Atomic Batteries to Power, Turbines to Speed...

I guess this is my annual sunburn. I don't think I'm as fried as I was last July, but I must be some kind of slow learner.



My last sunburn was on a day when I got caught up launching rockets with my fellow nerds, so you'd think I'd remember sunblock. It was cloudy when I got there, but blah blah, broken record. I know you can burn on a cloudy day, too.



I didn't mean to stay at SM Park for so long, actually: I meant to split my day with the big kite fest out at Longview, but I kept saying 'just one more launch' until it was suddenly 6:30 in the evening and Blake was inviting us to his place for a 'building session.'



But I should have known: A couple of kite-flying dudes left and went to Longview and came back, and I was still out launching rockets. I guess you'd have to file this under the same category as the heart attack survivor eating at Max's Autodiner (for the record, something I haven't done in months).



Blake launched his egglofter. I need to build such a bird, it's a great challenge. The deal is, you have to get a raw egg up and back down unbroken. It's a competitive event in model rocketry, as a matter of fact.



So is streamer duration, and his B streamer duration rocket, if it didn't spend two minutes falling, I'm about to get signed as a Coppertone model.



Wind was an issue, but not insurmountable. I had an FAA notification in so I could launch Floyd, and he is a rocket I never thought I'd worry about losing. He's over five feet long and weighs over a pound.
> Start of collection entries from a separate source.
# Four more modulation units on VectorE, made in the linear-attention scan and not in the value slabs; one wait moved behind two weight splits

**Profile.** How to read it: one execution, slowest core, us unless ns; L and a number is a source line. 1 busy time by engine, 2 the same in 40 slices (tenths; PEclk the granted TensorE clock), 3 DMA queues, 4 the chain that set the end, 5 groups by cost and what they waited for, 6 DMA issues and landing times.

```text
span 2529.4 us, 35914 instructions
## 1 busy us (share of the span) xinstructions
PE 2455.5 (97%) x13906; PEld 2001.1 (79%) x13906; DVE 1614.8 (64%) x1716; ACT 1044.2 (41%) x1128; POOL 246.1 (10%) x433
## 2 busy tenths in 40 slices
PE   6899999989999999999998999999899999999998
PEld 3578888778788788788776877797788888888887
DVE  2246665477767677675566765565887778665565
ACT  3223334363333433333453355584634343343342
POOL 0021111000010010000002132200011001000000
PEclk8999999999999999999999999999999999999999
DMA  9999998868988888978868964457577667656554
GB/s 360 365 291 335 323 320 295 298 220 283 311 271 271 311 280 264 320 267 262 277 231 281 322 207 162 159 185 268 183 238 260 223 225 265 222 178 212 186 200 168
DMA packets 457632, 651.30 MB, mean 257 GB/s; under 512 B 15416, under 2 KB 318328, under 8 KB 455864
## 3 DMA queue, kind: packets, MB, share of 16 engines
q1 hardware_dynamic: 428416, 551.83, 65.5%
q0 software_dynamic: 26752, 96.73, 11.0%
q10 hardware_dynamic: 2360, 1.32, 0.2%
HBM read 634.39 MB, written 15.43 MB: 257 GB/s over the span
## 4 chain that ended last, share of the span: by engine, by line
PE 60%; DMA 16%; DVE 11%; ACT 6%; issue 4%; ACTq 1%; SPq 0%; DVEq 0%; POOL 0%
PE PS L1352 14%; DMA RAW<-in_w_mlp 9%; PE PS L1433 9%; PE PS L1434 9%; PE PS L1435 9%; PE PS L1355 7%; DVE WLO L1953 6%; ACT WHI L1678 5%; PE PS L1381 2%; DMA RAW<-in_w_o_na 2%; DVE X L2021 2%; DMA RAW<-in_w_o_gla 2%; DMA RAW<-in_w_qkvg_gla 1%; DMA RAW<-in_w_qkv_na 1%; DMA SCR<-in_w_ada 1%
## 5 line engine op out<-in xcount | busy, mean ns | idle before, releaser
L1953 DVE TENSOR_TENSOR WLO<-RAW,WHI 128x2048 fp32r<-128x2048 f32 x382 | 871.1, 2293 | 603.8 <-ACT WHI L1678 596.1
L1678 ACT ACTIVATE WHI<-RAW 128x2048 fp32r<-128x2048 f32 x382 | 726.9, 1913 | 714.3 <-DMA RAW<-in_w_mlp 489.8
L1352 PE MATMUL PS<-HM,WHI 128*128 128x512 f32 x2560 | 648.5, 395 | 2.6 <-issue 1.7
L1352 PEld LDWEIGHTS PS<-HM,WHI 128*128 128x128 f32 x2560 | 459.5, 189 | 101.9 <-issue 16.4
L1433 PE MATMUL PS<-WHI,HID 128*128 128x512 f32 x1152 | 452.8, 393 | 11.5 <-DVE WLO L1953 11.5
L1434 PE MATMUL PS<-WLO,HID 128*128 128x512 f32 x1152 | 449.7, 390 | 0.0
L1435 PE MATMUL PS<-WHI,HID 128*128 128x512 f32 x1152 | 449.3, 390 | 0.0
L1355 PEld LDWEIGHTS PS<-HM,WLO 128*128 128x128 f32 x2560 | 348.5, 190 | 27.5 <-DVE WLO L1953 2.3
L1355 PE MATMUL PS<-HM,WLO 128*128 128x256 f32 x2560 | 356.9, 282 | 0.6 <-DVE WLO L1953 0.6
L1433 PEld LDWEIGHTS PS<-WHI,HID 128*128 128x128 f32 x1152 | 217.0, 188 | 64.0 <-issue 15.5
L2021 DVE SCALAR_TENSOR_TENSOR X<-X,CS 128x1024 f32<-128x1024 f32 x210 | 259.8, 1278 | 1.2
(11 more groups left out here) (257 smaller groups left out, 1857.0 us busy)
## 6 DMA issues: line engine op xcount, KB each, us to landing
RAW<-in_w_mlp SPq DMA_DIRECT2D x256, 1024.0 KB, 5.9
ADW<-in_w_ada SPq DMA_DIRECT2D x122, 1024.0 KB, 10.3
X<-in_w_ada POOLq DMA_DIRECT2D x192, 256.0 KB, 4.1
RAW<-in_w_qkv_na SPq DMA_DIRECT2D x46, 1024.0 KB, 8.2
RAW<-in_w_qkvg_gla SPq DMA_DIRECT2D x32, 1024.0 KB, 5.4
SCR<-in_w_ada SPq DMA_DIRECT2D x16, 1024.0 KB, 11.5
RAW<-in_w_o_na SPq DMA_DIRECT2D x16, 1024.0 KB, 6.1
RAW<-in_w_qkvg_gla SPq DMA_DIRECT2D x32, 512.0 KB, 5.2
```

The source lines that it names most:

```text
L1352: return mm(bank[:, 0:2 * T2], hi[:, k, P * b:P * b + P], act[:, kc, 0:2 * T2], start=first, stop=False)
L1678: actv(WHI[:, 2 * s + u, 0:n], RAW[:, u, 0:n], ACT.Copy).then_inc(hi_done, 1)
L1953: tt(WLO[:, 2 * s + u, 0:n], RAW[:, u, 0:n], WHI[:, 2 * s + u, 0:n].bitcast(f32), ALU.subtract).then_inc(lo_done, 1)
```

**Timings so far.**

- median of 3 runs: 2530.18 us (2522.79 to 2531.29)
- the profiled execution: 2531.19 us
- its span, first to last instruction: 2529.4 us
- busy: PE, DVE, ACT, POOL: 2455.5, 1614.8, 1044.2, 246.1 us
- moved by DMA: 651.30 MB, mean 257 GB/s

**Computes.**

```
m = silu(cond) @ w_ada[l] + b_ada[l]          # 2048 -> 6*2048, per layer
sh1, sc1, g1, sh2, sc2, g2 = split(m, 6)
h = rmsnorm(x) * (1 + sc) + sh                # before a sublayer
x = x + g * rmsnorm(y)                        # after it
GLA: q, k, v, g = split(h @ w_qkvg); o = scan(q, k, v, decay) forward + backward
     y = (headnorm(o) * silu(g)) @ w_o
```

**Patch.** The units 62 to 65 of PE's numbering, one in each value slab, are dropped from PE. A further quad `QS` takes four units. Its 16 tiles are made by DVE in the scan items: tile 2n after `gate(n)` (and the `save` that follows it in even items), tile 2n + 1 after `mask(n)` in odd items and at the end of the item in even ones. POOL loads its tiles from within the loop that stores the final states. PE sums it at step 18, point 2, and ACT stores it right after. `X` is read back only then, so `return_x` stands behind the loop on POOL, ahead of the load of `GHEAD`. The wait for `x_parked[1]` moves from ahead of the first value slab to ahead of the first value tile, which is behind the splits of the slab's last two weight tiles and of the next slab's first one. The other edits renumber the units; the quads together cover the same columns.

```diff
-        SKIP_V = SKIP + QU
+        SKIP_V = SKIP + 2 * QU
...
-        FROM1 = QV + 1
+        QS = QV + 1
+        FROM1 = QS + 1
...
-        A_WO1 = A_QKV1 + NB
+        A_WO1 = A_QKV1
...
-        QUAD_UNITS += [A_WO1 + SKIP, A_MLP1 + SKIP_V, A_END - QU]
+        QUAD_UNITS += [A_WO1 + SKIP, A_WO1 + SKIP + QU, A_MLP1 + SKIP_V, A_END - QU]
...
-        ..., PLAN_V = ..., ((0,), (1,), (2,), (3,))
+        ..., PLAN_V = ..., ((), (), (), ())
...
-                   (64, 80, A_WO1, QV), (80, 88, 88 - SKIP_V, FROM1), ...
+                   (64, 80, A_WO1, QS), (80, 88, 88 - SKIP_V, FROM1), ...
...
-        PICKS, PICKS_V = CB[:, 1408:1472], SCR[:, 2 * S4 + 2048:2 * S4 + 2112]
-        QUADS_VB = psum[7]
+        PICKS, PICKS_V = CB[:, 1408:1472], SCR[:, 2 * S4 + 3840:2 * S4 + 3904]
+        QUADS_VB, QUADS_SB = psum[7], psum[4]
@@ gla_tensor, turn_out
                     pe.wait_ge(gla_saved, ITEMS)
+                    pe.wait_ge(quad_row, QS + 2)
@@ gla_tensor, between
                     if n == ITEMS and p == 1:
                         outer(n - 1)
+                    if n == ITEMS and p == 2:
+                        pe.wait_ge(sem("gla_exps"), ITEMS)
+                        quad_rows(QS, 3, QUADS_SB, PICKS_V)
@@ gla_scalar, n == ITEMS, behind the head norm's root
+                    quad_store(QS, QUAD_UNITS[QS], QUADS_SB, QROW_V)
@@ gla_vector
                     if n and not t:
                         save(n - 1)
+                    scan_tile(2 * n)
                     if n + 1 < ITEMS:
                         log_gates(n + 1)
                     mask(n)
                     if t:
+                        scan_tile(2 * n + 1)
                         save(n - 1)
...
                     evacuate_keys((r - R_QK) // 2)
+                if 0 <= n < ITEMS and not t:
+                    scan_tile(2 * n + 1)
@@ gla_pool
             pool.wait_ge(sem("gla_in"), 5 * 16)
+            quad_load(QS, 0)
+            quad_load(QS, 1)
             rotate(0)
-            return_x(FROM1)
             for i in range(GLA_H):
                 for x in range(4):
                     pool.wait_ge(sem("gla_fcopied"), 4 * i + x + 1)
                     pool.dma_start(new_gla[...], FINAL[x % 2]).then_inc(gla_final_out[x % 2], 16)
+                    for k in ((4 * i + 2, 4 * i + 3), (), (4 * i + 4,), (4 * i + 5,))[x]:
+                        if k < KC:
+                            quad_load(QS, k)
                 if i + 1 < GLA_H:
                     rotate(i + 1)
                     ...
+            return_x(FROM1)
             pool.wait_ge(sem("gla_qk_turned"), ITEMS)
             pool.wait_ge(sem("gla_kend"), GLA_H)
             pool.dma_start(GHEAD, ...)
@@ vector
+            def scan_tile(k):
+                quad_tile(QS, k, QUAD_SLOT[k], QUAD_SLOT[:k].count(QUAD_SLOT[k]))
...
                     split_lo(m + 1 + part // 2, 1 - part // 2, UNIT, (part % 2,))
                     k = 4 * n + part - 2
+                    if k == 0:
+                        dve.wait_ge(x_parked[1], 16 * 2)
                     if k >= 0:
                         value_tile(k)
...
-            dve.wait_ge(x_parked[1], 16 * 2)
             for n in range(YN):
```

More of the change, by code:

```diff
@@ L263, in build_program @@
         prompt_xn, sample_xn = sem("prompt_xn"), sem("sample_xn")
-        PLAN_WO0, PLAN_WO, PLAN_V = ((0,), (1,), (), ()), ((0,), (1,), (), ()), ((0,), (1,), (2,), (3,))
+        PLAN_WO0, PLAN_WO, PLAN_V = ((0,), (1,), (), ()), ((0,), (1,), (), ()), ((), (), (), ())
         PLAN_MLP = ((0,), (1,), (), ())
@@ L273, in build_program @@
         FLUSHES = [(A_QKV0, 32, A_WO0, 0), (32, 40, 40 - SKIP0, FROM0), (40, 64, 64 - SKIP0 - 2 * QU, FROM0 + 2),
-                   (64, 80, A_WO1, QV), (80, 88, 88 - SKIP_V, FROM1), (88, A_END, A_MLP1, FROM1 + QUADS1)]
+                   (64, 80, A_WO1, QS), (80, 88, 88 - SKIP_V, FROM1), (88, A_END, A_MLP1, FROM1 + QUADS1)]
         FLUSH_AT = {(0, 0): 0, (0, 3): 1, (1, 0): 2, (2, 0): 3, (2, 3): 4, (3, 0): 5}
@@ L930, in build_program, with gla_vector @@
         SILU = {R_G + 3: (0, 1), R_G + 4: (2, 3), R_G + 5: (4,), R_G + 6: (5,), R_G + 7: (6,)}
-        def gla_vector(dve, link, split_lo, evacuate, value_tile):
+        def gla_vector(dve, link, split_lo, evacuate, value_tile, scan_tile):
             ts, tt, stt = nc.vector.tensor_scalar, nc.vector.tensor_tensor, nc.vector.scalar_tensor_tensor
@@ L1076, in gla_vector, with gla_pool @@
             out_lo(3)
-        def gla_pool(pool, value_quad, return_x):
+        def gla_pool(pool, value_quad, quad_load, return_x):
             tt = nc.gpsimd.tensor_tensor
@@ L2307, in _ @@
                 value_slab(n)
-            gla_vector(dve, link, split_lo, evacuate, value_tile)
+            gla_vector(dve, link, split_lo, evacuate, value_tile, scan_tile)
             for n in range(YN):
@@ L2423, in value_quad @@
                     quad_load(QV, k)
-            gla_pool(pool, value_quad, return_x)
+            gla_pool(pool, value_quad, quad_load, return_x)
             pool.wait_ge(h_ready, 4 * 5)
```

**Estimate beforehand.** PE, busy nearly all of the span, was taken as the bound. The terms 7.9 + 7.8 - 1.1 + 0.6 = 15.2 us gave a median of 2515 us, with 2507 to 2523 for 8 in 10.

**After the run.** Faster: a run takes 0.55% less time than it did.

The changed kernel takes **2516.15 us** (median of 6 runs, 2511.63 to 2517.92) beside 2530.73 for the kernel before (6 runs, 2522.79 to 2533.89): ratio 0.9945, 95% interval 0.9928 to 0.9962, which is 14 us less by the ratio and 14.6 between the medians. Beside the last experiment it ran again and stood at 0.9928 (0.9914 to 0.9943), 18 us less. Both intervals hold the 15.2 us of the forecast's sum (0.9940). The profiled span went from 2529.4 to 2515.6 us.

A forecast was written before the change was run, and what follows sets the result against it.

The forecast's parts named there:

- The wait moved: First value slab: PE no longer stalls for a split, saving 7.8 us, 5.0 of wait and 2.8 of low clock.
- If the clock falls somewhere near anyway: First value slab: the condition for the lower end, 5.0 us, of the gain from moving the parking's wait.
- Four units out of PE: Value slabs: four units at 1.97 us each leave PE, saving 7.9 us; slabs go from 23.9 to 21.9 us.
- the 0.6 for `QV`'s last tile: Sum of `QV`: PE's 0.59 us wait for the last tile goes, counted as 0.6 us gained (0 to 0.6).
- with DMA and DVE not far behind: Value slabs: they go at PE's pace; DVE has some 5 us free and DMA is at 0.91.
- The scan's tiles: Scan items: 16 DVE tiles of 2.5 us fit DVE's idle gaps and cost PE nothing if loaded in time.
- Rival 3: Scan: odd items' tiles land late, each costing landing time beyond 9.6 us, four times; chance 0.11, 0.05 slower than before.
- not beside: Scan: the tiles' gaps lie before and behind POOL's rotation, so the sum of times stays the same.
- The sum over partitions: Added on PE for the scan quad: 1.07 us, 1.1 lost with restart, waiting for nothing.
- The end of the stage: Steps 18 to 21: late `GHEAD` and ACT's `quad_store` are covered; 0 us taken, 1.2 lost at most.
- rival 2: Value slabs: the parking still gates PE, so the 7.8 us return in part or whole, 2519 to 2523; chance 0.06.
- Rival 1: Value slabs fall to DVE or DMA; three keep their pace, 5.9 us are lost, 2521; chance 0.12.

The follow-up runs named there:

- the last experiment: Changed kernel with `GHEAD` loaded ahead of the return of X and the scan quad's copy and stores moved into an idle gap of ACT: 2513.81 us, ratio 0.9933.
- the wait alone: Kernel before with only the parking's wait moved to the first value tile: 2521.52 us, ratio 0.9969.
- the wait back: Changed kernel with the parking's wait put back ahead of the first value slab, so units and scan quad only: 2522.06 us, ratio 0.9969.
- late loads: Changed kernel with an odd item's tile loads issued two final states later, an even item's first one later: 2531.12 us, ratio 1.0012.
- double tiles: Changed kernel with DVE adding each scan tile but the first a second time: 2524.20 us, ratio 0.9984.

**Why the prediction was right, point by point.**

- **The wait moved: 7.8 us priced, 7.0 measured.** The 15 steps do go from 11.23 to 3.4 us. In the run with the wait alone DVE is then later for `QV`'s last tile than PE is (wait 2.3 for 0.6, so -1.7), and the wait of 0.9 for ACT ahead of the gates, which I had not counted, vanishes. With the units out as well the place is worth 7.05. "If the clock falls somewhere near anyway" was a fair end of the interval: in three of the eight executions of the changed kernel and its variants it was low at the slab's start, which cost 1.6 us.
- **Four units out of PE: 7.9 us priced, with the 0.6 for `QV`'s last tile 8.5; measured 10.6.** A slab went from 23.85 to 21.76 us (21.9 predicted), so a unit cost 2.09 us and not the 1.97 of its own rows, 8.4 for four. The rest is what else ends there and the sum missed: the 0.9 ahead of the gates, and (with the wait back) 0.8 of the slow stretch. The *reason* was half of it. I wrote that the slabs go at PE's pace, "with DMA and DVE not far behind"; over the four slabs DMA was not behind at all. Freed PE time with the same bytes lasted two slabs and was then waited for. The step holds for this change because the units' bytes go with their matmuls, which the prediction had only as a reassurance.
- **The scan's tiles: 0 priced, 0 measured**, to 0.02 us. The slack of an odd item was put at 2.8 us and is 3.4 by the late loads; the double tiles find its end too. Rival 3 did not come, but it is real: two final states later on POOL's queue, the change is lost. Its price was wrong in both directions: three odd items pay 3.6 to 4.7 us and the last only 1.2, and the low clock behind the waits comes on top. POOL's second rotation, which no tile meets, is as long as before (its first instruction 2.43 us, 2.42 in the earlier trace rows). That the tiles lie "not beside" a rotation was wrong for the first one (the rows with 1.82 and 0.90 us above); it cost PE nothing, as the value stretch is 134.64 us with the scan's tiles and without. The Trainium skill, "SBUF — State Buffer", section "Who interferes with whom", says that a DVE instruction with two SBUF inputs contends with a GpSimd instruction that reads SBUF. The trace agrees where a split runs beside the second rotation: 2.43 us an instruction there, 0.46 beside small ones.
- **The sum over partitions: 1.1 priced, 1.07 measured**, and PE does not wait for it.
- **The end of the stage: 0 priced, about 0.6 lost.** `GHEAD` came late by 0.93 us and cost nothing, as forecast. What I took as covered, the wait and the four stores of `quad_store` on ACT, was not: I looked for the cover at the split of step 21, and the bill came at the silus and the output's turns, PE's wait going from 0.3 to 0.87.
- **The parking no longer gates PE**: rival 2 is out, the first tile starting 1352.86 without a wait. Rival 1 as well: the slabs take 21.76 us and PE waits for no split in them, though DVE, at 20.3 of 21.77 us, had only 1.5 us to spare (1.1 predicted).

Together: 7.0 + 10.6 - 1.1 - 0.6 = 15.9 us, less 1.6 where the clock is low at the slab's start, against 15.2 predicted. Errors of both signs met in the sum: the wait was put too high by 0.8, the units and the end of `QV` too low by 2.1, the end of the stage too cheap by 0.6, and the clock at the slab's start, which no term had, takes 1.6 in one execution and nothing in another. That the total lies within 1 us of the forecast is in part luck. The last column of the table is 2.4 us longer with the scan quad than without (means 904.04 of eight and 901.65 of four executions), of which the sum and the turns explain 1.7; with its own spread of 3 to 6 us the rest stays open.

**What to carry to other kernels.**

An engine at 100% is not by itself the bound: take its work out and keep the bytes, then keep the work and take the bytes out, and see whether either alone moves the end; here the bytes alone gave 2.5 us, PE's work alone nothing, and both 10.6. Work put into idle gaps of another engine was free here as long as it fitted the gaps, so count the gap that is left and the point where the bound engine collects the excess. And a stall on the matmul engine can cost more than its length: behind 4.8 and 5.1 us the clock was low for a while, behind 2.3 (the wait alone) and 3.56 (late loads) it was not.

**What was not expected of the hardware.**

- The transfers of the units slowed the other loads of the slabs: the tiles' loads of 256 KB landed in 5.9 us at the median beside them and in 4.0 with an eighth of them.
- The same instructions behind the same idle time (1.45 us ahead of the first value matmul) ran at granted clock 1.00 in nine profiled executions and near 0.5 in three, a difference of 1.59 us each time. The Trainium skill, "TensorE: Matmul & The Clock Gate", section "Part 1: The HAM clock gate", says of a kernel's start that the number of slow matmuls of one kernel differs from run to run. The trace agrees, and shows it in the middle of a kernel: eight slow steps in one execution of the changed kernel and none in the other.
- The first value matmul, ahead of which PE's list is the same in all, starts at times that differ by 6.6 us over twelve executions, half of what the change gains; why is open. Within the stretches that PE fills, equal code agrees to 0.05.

I tried supplementing his 24" parachute with two twelves, but I don't think it did me much good: one of the twelves never opened and the other seemed to wrap around the nose cone. He drifted further than I'd have expected, landing maybe thirty feet from the tree line.



I flew very few parachutes today. I found myself using streamers on rockets I'd once considered too big for streamer recovery. Brian from Australia was out with his son, and they were flying with no streamer or parachute, just a long shock chord. His theory is build the rocket to survive the landing instead of letting it get lost on its recovery device.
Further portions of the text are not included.